Melewati pertengahan durasi, Anak Garuda mengembangkan cakupan kisahnya ketika ketujuh tim SPI berkesempatan melakukan perjalanan ke Eropa. Sayangnya, perjalanan yang telah mereka cita-citakan sejak lama ini terganggu oleh masalah interpersonal yang belum juga usai. Benarkah? Sebab sering muncul inkonsistensi berulang terkait persoalan itu. Di satu titik mereka tertawa bersama, kemudian bertengkar, lalu bertingkah seolah tidak ada masalah, sebelum akhirnya mendadak perpecahan mencapai puncak.

Perjalanan ke Eropa dimaksudkan sebagai puncak tantangan sekaligus emosi filmnya. Seperti kebanyakan road trip, harapan para pembuatnya, ada makna yang tersimpan dan bukan sekadar jalan-jalan biasa. Harapan itu gagal terwujud akibat inkonsistensi tadi. Pun sepertinya Rizky Mocil terlalu total memerankan Roy si pemandu menyebalkan sehingga perjalanan ini juga tak terasa nyaman untuk diikuti.

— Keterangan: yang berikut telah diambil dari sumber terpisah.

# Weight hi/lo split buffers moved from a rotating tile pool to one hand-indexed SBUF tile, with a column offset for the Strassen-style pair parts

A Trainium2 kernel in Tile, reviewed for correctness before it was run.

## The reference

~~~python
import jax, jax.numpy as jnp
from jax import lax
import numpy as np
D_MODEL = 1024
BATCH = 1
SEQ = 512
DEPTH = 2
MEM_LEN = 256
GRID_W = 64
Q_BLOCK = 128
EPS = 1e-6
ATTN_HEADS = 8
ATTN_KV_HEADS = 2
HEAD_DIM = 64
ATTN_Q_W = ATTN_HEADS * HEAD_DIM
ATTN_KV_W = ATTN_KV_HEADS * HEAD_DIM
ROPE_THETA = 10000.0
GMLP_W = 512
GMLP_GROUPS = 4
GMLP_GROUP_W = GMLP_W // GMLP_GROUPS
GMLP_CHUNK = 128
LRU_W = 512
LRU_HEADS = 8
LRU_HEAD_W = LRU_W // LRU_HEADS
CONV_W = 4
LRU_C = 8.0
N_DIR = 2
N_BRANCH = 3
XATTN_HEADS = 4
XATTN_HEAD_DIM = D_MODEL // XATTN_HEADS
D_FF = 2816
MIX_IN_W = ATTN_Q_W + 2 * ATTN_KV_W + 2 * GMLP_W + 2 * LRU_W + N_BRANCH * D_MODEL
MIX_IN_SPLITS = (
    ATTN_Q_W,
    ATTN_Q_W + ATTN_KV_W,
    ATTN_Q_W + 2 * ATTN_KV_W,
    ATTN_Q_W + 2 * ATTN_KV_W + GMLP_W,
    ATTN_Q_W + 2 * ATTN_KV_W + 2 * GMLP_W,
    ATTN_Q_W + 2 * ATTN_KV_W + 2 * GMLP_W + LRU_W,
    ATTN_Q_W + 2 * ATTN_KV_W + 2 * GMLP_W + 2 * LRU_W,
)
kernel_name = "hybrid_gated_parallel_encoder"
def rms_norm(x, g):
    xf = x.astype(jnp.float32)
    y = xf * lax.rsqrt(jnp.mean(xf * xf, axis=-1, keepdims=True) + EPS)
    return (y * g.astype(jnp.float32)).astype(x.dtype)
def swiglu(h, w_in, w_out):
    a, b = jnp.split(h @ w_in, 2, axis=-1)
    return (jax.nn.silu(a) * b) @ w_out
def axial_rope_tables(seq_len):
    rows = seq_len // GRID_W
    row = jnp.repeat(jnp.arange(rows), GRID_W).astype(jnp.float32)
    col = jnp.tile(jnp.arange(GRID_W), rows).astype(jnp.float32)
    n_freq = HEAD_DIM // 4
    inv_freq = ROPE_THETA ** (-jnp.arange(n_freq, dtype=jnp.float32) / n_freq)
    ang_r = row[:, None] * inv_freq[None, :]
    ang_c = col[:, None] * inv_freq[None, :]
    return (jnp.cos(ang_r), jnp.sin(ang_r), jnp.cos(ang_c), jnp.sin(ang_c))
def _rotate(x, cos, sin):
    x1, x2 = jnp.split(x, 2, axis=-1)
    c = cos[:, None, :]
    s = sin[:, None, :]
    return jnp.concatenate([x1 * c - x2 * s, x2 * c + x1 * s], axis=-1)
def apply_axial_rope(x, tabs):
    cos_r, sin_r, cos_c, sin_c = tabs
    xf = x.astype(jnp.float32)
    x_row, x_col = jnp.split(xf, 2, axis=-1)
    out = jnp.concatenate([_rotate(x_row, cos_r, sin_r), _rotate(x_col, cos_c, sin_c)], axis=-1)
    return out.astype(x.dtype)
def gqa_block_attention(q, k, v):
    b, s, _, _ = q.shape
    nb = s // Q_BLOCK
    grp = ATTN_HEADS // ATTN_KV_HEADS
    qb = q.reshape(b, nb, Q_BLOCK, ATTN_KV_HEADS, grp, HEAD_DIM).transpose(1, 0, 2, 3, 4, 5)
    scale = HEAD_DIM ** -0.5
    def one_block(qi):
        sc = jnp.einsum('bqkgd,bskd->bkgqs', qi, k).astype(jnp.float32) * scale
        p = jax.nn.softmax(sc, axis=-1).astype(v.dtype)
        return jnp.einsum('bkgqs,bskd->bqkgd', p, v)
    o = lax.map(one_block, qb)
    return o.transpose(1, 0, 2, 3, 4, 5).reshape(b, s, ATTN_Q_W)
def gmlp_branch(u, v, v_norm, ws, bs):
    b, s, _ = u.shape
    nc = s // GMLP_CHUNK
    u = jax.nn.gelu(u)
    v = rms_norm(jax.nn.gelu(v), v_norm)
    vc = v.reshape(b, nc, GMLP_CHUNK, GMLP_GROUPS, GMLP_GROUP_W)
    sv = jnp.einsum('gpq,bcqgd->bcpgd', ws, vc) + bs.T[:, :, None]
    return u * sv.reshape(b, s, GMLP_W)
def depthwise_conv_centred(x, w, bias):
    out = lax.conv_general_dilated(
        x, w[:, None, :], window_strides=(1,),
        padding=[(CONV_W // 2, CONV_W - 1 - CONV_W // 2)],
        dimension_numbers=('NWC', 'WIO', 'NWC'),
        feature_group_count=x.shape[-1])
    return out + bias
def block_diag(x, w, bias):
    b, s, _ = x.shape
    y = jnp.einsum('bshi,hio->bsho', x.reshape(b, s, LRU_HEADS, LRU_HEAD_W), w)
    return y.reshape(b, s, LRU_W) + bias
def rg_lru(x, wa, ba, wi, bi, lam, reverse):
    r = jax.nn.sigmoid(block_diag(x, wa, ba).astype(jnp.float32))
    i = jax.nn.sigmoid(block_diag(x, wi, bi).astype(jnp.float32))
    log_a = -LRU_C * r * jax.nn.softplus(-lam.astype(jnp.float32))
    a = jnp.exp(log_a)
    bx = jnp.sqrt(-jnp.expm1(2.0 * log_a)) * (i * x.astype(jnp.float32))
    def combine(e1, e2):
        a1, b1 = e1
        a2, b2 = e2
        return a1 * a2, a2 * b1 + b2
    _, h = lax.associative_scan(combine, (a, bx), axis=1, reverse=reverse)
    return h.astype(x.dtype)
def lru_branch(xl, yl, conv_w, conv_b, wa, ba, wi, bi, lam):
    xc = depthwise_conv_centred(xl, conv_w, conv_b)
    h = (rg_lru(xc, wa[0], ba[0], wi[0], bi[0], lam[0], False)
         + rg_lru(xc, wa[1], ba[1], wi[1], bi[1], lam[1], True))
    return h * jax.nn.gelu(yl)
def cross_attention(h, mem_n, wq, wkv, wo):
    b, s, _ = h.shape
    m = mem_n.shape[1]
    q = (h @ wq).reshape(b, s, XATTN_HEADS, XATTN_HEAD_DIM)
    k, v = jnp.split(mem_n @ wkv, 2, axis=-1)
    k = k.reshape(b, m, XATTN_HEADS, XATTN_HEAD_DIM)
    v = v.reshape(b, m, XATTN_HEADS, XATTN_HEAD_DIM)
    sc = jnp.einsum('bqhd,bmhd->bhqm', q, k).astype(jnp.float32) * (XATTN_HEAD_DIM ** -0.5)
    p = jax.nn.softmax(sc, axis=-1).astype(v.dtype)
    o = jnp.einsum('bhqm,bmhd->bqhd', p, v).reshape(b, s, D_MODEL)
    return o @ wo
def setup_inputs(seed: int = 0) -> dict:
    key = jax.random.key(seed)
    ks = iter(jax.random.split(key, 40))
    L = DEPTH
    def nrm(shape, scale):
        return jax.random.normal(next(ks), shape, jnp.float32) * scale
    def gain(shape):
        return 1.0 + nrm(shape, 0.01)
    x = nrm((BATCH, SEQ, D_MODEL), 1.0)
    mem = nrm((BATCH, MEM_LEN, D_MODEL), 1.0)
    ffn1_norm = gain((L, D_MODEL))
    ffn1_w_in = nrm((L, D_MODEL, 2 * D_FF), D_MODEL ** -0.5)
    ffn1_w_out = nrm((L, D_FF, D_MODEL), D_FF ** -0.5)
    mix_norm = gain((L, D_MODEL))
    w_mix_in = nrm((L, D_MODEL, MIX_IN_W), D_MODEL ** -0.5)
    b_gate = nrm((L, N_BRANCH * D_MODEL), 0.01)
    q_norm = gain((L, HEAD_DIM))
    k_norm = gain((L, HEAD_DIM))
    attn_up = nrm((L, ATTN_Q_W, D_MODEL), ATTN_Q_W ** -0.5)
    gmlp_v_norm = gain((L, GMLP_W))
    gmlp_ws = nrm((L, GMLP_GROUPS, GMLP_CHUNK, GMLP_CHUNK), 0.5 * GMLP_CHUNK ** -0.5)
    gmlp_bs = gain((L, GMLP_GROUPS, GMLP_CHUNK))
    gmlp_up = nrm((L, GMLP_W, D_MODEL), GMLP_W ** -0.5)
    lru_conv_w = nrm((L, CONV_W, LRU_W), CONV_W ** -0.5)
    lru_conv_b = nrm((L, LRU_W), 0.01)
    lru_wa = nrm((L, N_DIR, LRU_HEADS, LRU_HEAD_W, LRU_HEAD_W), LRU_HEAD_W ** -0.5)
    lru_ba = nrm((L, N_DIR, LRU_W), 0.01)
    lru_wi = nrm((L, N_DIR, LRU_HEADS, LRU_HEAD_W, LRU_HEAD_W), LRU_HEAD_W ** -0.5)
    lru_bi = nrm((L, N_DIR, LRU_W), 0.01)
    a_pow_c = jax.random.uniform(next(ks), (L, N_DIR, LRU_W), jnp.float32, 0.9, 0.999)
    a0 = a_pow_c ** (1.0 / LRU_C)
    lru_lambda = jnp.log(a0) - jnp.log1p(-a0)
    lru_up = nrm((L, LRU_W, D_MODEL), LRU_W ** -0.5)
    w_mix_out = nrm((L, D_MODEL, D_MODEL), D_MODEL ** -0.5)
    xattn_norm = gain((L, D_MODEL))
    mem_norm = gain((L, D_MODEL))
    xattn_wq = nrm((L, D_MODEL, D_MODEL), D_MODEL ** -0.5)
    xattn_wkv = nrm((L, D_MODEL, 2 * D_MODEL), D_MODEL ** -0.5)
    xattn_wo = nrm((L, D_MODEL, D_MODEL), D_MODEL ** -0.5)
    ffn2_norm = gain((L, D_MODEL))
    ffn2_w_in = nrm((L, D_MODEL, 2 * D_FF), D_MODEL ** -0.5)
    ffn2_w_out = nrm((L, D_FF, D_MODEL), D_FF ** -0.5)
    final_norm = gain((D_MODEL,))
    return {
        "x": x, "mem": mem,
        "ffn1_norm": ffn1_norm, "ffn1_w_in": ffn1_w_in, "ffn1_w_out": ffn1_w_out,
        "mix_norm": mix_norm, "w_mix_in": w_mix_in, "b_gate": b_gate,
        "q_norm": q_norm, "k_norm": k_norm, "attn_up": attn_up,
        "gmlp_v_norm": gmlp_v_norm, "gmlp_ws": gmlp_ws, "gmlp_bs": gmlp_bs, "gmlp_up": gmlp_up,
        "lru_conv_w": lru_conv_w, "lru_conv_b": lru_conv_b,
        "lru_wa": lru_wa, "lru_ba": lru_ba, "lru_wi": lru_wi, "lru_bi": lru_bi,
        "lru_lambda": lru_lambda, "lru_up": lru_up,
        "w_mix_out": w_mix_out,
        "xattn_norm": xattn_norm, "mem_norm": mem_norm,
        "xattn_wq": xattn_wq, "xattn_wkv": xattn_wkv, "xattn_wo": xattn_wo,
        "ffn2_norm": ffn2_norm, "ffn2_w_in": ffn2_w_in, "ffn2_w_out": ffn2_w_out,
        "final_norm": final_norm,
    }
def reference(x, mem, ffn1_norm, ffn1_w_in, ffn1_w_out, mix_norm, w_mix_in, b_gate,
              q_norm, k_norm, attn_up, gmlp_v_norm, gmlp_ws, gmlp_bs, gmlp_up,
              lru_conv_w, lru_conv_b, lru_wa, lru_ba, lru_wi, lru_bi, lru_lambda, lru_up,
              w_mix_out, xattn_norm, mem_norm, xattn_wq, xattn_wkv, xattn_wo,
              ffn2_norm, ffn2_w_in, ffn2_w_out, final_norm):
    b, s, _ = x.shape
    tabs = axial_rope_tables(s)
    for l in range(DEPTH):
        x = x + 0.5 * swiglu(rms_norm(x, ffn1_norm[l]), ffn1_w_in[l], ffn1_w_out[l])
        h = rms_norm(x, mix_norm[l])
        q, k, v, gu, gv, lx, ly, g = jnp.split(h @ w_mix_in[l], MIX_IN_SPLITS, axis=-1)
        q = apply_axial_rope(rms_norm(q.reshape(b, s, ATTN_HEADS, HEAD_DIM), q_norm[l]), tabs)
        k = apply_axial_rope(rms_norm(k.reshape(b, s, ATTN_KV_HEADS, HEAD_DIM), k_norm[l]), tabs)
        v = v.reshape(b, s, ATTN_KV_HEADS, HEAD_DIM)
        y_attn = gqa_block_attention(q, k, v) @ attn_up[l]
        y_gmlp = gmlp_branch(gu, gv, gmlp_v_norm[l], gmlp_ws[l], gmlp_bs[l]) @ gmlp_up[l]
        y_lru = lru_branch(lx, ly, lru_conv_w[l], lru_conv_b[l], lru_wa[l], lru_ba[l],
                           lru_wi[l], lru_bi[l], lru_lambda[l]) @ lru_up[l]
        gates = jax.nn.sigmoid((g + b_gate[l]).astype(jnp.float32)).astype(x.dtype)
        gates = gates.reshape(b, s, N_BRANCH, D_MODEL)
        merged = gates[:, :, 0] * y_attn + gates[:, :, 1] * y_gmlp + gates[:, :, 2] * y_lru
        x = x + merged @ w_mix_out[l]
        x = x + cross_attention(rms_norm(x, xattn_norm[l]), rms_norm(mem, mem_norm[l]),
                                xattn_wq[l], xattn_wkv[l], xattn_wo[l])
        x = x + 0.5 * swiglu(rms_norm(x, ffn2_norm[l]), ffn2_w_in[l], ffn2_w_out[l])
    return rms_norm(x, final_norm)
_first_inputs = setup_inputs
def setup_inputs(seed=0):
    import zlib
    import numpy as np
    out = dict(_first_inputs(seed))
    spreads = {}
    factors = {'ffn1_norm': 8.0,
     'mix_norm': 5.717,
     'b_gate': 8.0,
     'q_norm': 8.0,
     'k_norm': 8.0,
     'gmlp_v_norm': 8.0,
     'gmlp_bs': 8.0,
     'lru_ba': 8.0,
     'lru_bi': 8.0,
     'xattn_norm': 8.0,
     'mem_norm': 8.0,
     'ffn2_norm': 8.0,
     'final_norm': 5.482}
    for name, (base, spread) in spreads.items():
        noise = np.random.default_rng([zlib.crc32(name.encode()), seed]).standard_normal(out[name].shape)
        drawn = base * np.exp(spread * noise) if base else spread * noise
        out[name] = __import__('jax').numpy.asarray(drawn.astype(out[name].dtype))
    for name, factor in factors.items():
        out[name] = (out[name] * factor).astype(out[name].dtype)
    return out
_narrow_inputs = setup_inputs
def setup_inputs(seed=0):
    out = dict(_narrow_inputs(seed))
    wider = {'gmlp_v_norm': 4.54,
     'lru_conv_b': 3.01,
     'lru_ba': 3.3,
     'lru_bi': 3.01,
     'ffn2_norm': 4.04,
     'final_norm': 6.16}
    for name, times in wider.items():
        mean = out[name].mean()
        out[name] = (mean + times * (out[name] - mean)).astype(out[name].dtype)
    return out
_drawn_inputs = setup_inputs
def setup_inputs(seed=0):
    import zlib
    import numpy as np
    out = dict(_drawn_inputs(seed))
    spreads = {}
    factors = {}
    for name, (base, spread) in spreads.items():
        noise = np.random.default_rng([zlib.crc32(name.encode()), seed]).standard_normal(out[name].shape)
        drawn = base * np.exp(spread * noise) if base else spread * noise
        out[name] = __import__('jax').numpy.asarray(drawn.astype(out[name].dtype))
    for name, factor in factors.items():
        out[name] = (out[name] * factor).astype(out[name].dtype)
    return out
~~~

Tentu semua akhirnya bakal berakhir bahagia, karakternya akan berbaikan sementara Koh Jul mengungkapkan kebanggaannya. Koh Jul menyebut bahwa di matanya, anak-anak didiknya itu merupakan keajaiban. Kenapa? Atas dasar apa? Karena mereka bermalam di jalanan Paris sambil menunggu Menara Eiffel buka? Karena mereka terus bertengkar dan saling menyalahkan bahkan setelah Koh Jul berkali-kali memberi petuah? Saya tidak menemukan keajaiban apa pun.